U.S. markets and stock ETFs jumped on Monday, paring some of last week’s steep losses on hopes that global central banks will implement accommodative measures to cushion the fallout from a spreading coronavirus outbreak.
On Monday, the Invesco QQQ Trust (NASDAQ: QQQ) increased 2.9%, SPDR Dow Jones Industrial Average ETF (NYSEArca: DIA) rose 2.6% and SPDR S&P 500 ETF (NYSEArca: SPY) gained 2.1%. SPY was testing its long-term resistance at the 200-day simple moving average while DIA remained below its long-term trend line.
Investors shifted to a more risk-on attitude on bets that the Federal Reserve and other major central banks could cut interest rates to counteract a potential weakening economy in face of the virus outbreak.
Some may also be making an opportunistic bet after U.S. stock markets experienced their worst week since the financial crisis Friday, dipping into correction territory amid fears of a recession stemming from a potential global pandemic.

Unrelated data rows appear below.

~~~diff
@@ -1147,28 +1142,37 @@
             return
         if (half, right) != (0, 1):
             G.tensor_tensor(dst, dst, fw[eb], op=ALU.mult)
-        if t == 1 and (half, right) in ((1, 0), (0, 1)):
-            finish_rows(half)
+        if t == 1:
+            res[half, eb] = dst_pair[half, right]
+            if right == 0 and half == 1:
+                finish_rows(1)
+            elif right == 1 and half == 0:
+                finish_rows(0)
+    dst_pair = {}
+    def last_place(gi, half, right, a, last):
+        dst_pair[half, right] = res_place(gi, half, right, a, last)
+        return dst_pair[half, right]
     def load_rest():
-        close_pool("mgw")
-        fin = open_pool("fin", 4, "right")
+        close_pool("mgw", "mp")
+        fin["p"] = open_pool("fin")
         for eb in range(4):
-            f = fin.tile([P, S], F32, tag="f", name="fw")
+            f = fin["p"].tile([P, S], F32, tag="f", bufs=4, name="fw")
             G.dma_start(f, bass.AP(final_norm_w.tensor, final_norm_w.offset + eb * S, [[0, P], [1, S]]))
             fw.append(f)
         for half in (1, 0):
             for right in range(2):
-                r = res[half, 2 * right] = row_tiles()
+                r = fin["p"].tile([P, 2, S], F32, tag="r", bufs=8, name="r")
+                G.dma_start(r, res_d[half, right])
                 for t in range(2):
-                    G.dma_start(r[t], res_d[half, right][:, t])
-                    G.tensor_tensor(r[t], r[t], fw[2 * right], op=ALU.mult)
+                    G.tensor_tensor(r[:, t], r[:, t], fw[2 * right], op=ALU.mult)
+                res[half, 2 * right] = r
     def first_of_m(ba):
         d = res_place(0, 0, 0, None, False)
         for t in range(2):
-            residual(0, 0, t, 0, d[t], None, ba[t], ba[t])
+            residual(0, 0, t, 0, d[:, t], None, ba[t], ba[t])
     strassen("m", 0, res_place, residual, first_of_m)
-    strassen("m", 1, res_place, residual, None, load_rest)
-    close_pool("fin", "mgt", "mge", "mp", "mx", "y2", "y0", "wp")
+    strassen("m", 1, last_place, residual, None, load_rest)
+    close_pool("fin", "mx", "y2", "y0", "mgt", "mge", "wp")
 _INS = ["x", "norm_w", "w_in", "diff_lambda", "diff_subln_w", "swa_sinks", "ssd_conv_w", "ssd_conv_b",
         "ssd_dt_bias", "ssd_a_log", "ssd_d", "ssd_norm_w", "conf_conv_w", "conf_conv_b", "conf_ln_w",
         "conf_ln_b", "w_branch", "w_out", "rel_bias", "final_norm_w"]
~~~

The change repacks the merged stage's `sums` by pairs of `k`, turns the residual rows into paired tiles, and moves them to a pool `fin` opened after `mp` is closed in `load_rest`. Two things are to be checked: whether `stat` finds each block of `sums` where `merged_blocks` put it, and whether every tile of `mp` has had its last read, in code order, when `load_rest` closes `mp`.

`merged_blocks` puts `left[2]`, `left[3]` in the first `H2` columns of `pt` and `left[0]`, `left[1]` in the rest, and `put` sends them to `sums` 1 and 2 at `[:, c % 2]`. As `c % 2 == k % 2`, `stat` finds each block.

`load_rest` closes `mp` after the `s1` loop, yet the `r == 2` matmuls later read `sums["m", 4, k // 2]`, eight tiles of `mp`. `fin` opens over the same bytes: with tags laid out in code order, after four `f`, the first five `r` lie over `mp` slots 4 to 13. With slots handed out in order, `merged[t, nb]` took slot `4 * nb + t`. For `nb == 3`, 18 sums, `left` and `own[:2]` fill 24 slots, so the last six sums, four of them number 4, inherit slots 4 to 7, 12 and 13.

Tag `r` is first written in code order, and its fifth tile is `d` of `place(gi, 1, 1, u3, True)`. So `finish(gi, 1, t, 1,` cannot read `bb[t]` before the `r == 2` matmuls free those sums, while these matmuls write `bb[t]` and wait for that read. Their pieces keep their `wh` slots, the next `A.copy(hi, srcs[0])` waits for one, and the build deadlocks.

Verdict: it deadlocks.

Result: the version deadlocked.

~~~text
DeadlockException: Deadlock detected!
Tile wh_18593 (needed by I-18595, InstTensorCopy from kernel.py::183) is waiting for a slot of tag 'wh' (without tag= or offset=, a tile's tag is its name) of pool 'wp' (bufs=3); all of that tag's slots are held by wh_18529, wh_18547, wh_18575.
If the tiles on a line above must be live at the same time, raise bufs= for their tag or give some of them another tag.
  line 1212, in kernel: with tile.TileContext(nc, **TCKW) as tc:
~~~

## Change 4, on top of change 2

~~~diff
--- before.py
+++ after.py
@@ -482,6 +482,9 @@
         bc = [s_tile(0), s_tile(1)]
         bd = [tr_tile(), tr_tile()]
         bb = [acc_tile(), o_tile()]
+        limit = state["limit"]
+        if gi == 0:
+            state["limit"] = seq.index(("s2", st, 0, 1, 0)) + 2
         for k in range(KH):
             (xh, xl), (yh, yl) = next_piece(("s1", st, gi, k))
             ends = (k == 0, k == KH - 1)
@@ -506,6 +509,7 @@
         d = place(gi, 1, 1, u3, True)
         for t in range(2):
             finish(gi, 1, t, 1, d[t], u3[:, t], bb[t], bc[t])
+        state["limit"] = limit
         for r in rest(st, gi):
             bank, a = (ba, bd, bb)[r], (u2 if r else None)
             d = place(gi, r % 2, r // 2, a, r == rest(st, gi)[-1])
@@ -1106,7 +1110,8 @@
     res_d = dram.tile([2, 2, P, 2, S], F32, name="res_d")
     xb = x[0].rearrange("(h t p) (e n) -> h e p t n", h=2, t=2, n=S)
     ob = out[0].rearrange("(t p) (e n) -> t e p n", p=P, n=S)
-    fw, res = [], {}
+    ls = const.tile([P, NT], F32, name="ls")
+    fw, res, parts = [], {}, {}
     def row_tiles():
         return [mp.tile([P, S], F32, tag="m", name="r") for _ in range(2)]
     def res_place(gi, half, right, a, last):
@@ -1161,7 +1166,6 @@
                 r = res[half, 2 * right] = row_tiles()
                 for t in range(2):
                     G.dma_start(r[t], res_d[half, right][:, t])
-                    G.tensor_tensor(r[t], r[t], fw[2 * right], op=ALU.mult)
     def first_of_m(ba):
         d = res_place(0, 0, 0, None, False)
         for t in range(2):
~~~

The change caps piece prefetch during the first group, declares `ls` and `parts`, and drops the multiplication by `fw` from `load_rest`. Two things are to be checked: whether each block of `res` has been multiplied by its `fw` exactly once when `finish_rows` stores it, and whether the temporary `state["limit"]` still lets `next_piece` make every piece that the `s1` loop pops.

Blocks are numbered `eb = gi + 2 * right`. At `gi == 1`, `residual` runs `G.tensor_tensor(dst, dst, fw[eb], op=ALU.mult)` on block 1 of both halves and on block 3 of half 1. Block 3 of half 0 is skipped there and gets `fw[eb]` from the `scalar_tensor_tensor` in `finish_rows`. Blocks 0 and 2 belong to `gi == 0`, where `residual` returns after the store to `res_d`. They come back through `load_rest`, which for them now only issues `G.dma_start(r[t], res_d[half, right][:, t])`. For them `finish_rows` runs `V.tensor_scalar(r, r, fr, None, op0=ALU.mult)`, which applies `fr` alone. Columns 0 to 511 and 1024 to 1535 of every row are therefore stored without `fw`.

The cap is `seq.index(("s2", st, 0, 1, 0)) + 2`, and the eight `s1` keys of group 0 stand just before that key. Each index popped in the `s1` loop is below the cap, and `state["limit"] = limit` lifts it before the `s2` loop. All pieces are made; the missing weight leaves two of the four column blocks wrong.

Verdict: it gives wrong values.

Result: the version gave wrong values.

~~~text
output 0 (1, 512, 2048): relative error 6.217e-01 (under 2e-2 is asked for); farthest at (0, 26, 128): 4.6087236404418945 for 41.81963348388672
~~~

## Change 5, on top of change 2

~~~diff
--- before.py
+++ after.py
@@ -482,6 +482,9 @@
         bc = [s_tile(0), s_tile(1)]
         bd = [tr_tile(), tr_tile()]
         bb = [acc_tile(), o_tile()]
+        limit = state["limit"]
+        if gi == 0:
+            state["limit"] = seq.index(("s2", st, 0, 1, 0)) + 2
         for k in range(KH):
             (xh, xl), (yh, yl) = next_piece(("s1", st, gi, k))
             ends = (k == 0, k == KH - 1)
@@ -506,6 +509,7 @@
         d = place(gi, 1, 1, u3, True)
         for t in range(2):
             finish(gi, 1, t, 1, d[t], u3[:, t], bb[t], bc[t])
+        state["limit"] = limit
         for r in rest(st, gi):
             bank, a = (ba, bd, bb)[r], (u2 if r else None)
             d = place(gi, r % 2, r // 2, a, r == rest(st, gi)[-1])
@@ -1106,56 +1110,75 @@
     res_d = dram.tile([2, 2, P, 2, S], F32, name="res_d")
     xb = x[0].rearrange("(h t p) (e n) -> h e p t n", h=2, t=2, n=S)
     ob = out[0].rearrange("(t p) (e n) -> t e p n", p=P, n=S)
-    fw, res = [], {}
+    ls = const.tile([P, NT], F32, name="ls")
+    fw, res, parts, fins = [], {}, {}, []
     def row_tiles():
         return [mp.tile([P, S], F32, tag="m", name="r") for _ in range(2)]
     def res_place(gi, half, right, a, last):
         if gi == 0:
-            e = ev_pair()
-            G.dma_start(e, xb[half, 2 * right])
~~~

“The selloff was so fierce last week that you do have some buy-the-dip investors emerging,” Brent Schutte, chief investment strategist, Northwestern Mutual Wealth Management Company, told Reuters, adding that volatile action was based on how the virus was appearing to impact the economy.
However, the precipitous drop, along with data that revealed Chinese factory activity slowing to its worst pace ever in February, fueled bets of central bank stimulus to bolster growth. Market participants are now betting on a 50 basis point rate cut when the Fed meets in mid-March.
“We continue to believe that stimulus will actually take hold and push the economy higher as the impact of the coronavirus (will) likely dampen over the longer term,” Schutte added.
Other global central banks also showed interest in combating a potential slower growth outlook. For instance, the Bank of Japan joined the Federal Reserve in pledging to take action in response to the coronavirus epidemic, the Wall Street Journal reports.
A senior official at the European Central Bank also stated the ECB could further cut interest rates into negative territory and start another round of bond purchases to support the Eurozone economy.